🤖 AI Summary
Approximate nearest neighbor (ANN) search remains a core challenge in large-scale cross-modal retrieval. This paper systematically surveys the early development of learning-based hashing methods, focusing on data-driven optimization of projection functions and quantization strategies to map high-dimensional features into compact binary codes enabling efficient similarity computation in Hamming space. Distinguishing itself from random hashing, the survey categorizes approaches into supervised, unsupervised, and semi-supervised paradigms, covering key directions including multi-bit encoding, adaptive thresholding, and cross-modal extensions. It distills their theoretical foundations and design principles, elucidating the fundamental trade-offs among accuracy, efficiency, and generalizability. Furthermore, it establishes a structured conceptual framework that clarifies the applicability boundaries and open challenges of early models. By doing so, the work provides both a theoretical reference and an evolutionary roadmap for future research on interpretable, robust, and multimodal hashing.
📝 Abstract
Approximate Nearest Neighbour (ANN) search is a fundamental problem in information retrieval, underpinning large-scale applications in computer vision, natural language processing, and cross-modal search. Hashing-based methods provide an efficient solution by mapping high-dimensional data into compact binary codes that enable fast similarity computations in Hamming space. Over the past two decades, a substantial body of work has explored learning to hash, where projection and quantisation functions are optimised from data rather than chosen at random.

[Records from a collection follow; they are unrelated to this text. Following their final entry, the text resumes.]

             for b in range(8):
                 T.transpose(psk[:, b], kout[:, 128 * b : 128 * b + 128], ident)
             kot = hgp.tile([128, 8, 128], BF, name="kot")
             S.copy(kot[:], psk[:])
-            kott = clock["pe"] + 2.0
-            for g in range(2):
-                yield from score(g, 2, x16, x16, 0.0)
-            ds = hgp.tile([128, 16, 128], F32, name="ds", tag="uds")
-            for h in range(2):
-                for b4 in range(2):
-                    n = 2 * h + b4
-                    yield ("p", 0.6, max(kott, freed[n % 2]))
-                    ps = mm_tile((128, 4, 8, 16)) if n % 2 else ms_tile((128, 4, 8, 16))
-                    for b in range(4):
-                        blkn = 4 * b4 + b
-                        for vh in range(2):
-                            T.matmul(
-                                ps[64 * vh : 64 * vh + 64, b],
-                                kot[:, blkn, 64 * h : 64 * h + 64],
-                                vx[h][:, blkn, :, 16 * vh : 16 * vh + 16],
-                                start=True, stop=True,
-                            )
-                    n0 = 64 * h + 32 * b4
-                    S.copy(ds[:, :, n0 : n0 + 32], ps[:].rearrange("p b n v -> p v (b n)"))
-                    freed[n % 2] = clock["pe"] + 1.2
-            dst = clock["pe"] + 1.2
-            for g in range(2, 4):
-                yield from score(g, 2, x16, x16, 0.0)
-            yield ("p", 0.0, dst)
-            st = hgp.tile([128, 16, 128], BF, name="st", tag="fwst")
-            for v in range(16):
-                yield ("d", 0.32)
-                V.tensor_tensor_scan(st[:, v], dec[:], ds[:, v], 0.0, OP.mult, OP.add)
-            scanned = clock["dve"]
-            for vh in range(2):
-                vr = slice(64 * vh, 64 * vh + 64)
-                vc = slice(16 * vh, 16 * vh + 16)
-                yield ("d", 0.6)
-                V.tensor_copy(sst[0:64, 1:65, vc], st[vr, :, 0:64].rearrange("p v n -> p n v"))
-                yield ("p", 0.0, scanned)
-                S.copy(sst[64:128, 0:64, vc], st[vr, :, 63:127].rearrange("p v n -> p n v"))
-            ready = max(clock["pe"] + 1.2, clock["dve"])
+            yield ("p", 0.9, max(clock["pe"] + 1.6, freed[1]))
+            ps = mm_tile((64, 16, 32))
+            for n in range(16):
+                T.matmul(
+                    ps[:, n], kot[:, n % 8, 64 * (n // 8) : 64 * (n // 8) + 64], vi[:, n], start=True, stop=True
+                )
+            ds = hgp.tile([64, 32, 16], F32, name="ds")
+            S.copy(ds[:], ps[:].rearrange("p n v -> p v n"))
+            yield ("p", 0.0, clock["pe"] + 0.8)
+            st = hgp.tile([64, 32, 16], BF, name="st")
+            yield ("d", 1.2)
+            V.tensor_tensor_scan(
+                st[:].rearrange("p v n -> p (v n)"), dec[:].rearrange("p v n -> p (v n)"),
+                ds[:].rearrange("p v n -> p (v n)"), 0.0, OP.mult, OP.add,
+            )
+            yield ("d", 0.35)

This article offers a foundational survey of early learning-based hashing methods, with an emphasis on the core ideas that shaped the field. We review supervised, unsupervised, and semi-supervised approaches, highlighting how projection functions are designed to generate meaningful embeddings and how quantisation strategies convert these embeddings into binary codes. We also examine extensions to multi-bit and multi-threshold models, as well as early advances in cross-modal retrieval.
Rather than providing an exhaustive account of the most recent methods, our goal is to introduce the conceptual foundations of learning-based hashing for ANN search. By situating these early models in their historical context, we aim to equip readers with a structured understanding of the principles, trade-offs, and open challenges that continue to inform current research in this area.